Metadata
- Author: Dave Connors
- Full Title:: Surrogate Keys in Dbt: Integers or Hashes?
- Category:: 🗞️Articles
- Document Tags:: sql, Surrogate keys,
- URL:: https://docs.getdbt.com/blog/managing-surrogate-keys
- Finished date:: 2023-08-14
Highlights
For my money, the simplicity of using hashed keys far outweighs the potential benefits of having MIISKs in your data model. Building with dbt works best when all parts of your project are idempotent, and hashed keys require close to zero maintenance. The cost of time spent rebuilding your surrogate keys in your data models if you can’t recreate them with a simple
dbt run
usually offsets any modest performance and storage gains you might be able to achieve with MIISKs. (View Highlight)

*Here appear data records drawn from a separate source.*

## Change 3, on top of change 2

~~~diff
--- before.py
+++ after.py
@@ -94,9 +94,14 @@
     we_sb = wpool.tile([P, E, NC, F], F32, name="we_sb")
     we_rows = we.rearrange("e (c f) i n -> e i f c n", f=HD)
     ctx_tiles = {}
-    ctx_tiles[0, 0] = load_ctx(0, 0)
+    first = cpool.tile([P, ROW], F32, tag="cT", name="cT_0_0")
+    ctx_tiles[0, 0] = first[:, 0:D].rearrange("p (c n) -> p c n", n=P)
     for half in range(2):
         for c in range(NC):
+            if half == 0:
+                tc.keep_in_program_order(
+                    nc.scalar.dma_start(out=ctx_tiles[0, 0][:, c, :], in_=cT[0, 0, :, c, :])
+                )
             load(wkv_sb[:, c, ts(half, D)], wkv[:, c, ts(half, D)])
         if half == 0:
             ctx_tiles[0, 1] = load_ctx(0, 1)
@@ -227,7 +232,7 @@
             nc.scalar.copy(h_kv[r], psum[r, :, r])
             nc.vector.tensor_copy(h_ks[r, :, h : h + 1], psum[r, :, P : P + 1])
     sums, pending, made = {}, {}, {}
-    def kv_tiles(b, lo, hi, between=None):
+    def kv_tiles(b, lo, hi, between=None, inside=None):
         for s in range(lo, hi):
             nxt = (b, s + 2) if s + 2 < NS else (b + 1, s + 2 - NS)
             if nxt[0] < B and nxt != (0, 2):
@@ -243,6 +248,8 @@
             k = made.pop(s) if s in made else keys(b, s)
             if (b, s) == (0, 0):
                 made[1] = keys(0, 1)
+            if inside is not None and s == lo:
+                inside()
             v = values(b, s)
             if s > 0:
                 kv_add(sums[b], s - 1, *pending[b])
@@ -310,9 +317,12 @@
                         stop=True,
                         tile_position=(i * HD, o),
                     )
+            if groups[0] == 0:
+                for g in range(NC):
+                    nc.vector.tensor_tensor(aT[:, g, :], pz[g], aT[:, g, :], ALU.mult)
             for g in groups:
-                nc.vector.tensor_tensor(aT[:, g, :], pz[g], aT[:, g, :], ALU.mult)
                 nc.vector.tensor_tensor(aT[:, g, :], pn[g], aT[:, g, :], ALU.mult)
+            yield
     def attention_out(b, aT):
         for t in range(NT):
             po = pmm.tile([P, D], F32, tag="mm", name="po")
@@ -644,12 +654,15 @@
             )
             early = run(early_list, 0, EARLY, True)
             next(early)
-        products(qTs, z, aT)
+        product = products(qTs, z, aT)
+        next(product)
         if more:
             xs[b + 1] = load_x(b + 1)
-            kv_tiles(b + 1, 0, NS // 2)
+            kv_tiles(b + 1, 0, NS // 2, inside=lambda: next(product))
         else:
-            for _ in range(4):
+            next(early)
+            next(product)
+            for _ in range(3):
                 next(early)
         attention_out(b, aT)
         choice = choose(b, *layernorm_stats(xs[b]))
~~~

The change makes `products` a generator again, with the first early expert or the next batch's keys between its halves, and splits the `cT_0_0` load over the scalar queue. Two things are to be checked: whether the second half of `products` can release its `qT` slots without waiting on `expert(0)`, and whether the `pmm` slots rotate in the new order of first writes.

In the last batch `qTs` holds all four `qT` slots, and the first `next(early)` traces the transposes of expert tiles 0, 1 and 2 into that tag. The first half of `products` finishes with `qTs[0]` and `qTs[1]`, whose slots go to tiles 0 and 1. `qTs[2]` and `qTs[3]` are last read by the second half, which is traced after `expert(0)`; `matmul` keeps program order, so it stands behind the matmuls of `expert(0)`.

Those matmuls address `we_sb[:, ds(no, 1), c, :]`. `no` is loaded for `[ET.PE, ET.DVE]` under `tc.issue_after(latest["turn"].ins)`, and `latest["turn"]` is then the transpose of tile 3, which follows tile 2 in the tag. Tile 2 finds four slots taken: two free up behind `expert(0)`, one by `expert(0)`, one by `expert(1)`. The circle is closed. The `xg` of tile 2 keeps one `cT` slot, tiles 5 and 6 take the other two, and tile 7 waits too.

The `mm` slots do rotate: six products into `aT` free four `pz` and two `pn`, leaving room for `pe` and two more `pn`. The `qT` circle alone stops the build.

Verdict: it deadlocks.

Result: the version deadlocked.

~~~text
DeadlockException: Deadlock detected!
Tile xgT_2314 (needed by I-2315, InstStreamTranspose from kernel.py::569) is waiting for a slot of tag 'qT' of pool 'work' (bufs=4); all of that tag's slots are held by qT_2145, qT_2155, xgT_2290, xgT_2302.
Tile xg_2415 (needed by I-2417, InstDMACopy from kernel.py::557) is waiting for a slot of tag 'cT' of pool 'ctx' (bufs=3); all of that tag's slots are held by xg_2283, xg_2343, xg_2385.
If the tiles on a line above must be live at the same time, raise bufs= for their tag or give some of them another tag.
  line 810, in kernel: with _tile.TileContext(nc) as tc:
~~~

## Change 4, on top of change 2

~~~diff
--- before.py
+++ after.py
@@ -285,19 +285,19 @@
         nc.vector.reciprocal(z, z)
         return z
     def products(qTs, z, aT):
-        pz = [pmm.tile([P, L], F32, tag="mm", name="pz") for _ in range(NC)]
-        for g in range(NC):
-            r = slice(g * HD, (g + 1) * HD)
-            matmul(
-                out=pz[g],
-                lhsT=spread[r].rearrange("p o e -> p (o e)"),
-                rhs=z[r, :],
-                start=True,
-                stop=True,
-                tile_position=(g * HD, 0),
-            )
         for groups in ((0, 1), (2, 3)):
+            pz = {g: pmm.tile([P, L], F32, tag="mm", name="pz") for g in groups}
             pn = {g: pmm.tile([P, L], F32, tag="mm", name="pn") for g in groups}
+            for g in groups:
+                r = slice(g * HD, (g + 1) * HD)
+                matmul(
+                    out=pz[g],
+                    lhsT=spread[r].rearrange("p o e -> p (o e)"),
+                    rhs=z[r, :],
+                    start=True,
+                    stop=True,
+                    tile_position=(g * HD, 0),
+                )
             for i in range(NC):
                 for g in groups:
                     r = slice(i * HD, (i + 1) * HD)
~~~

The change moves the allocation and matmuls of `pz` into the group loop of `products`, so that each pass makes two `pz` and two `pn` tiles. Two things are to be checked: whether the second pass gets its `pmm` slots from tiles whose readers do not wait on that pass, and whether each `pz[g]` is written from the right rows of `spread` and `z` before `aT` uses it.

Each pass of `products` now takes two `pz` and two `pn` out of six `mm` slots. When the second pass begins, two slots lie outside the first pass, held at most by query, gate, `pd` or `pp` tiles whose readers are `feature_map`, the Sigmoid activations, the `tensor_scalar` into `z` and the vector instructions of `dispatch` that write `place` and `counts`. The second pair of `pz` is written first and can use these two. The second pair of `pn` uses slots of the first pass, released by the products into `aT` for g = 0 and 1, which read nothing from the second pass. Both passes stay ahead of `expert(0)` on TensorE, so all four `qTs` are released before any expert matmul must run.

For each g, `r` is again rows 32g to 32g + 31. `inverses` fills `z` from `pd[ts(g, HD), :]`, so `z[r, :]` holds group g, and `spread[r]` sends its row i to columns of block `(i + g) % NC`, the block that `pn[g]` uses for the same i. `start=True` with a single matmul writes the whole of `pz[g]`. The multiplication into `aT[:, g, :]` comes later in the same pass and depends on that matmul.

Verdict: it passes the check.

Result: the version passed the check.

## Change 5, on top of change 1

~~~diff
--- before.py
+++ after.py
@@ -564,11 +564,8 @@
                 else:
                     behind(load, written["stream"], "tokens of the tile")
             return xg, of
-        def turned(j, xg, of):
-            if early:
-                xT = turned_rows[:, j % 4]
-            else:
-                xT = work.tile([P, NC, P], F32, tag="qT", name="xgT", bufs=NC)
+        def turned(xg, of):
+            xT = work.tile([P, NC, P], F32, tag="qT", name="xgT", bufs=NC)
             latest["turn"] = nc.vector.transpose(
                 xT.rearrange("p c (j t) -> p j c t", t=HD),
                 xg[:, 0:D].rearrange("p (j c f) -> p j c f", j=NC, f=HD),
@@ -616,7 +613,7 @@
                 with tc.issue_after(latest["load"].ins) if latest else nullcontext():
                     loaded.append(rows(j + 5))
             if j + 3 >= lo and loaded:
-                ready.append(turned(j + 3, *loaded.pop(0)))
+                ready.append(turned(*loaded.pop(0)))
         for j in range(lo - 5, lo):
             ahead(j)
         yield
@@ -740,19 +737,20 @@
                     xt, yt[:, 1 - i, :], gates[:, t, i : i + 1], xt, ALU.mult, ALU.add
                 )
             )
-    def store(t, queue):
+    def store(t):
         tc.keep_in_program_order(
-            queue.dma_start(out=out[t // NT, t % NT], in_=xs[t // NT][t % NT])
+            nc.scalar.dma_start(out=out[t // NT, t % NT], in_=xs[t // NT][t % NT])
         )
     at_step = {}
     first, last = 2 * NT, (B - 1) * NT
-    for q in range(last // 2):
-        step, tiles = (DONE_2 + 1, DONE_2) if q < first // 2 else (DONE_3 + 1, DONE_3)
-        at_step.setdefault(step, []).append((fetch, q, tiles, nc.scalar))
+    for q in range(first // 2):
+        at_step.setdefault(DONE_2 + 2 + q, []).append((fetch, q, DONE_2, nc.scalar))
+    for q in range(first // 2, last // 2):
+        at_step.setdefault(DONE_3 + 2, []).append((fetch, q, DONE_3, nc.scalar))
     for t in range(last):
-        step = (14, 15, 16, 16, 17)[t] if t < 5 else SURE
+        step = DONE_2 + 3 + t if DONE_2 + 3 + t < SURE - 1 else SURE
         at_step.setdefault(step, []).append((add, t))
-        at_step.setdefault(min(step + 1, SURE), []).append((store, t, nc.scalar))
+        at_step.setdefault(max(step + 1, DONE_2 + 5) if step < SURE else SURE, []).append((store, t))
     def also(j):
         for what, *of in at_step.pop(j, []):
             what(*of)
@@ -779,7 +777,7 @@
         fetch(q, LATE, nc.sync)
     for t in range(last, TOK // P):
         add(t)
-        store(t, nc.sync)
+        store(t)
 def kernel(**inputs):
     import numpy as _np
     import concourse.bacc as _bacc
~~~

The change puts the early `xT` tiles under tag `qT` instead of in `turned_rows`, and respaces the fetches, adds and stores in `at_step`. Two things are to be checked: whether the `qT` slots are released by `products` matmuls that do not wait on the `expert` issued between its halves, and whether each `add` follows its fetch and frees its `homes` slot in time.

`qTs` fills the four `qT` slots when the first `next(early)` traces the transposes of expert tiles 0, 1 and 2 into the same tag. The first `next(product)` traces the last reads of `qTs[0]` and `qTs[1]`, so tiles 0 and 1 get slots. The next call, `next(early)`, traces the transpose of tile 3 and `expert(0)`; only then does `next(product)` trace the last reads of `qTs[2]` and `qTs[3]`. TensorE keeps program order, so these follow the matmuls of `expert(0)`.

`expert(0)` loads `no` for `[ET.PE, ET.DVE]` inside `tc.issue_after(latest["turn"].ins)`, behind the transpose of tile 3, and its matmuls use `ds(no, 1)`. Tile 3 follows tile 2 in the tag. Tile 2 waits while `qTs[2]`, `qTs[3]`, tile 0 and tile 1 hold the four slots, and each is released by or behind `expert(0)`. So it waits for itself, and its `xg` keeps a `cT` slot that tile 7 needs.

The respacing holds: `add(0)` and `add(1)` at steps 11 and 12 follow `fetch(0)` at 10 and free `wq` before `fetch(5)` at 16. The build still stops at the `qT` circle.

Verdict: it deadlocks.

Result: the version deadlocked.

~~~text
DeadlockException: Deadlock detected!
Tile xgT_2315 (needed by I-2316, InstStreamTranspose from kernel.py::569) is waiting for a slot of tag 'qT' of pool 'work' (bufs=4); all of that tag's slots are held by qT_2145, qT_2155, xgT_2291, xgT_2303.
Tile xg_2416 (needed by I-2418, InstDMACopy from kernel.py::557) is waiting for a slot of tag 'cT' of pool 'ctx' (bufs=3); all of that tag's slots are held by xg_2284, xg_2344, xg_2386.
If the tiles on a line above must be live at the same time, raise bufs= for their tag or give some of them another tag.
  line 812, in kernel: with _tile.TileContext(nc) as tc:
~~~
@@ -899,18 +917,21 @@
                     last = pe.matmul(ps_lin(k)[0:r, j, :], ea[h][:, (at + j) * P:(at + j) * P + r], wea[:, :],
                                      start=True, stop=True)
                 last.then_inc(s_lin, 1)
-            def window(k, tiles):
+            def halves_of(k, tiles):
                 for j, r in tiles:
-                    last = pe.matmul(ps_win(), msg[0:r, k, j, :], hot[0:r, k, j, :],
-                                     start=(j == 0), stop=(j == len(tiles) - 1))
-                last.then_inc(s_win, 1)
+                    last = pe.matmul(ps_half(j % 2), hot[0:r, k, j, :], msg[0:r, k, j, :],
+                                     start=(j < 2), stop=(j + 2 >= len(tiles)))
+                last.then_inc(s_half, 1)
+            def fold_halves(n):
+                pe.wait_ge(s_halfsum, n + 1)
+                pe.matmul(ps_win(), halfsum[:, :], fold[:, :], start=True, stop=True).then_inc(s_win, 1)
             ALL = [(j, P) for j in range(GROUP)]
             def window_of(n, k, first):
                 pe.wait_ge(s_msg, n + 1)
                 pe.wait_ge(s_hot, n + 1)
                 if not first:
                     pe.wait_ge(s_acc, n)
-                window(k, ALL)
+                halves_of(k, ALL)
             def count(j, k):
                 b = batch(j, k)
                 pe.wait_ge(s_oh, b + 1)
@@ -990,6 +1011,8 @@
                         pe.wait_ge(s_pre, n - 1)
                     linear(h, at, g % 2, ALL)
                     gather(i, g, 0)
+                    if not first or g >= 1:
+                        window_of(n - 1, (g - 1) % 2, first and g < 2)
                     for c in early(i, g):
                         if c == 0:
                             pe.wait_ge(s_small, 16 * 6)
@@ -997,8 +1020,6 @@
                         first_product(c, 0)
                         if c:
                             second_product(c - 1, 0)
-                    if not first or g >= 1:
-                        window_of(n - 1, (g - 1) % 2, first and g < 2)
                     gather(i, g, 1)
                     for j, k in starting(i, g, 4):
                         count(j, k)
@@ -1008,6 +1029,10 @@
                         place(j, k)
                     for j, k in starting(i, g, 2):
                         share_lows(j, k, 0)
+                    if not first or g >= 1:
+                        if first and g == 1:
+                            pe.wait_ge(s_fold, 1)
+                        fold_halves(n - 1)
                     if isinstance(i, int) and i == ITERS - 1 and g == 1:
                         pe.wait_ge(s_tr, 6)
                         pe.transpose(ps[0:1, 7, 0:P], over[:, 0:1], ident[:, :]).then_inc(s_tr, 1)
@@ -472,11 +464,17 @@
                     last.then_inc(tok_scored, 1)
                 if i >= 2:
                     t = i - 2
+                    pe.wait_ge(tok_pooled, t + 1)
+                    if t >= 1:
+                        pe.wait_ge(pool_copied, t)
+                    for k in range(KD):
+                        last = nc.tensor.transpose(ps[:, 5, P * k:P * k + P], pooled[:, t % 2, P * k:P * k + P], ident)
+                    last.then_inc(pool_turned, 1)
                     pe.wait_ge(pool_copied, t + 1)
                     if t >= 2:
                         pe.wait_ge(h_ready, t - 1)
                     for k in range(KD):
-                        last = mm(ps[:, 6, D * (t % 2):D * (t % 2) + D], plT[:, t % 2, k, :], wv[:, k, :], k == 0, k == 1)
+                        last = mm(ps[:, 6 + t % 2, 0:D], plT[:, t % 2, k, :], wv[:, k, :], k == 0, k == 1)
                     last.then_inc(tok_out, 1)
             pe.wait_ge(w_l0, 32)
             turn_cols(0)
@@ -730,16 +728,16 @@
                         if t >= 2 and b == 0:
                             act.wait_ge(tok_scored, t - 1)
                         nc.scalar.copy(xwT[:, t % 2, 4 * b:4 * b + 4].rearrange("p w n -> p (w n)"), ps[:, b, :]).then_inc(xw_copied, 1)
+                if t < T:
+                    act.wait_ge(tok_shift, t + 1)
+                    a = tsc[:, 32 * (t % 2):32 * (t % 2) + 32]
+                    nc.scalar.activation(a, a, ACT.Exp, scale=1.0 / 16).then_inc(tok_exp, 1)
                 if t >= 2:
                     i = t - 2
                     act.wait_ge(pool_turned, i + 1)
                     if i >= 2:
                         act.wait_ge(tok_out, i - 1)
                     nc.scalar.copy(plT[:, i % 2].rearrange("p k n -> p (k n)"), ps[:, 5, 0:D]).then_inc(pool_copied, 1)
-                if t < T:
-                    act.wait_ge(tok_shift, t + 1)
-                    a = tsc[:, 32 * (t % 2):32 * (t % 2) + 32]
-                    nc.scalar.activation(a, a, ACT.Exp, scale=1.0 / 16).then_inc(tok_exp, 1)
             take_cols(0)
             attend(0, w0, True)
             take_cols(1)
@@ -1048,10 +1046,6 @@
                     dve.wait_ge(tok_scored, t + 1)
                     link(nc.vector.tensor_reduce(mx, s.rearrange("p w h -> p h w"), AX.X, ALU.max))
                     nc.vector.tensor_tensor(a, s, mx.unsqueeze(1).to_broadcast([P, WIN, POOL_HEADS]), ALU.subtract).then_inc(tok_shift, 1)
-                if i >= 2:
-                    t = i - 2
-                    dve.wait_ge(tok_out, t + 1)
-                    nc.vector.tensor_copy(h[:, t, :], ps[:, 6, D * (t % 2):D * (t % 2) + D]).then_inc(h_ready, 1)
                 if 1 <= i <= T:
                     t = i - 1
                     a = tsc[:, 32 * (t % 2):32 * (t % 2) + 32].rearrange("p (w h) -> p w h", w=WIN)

The analytical warehouses we use now no longer have the same constraints that traditional warehouses had — joins on strings aren’t notably less performant than those on integers, and storing slightly larger values in the surrogate key column is peanuts given the relative cost of storage on these platforms. This strategy also removes the need for tight coupling of transformations to propagate the surrogate key values across our project — anywhere the inputs for the surrogate keys are present, the hashing function produces the same keys, so we can take advantage of parallel processing in our warehouse and avoid the bottlenecks we had before.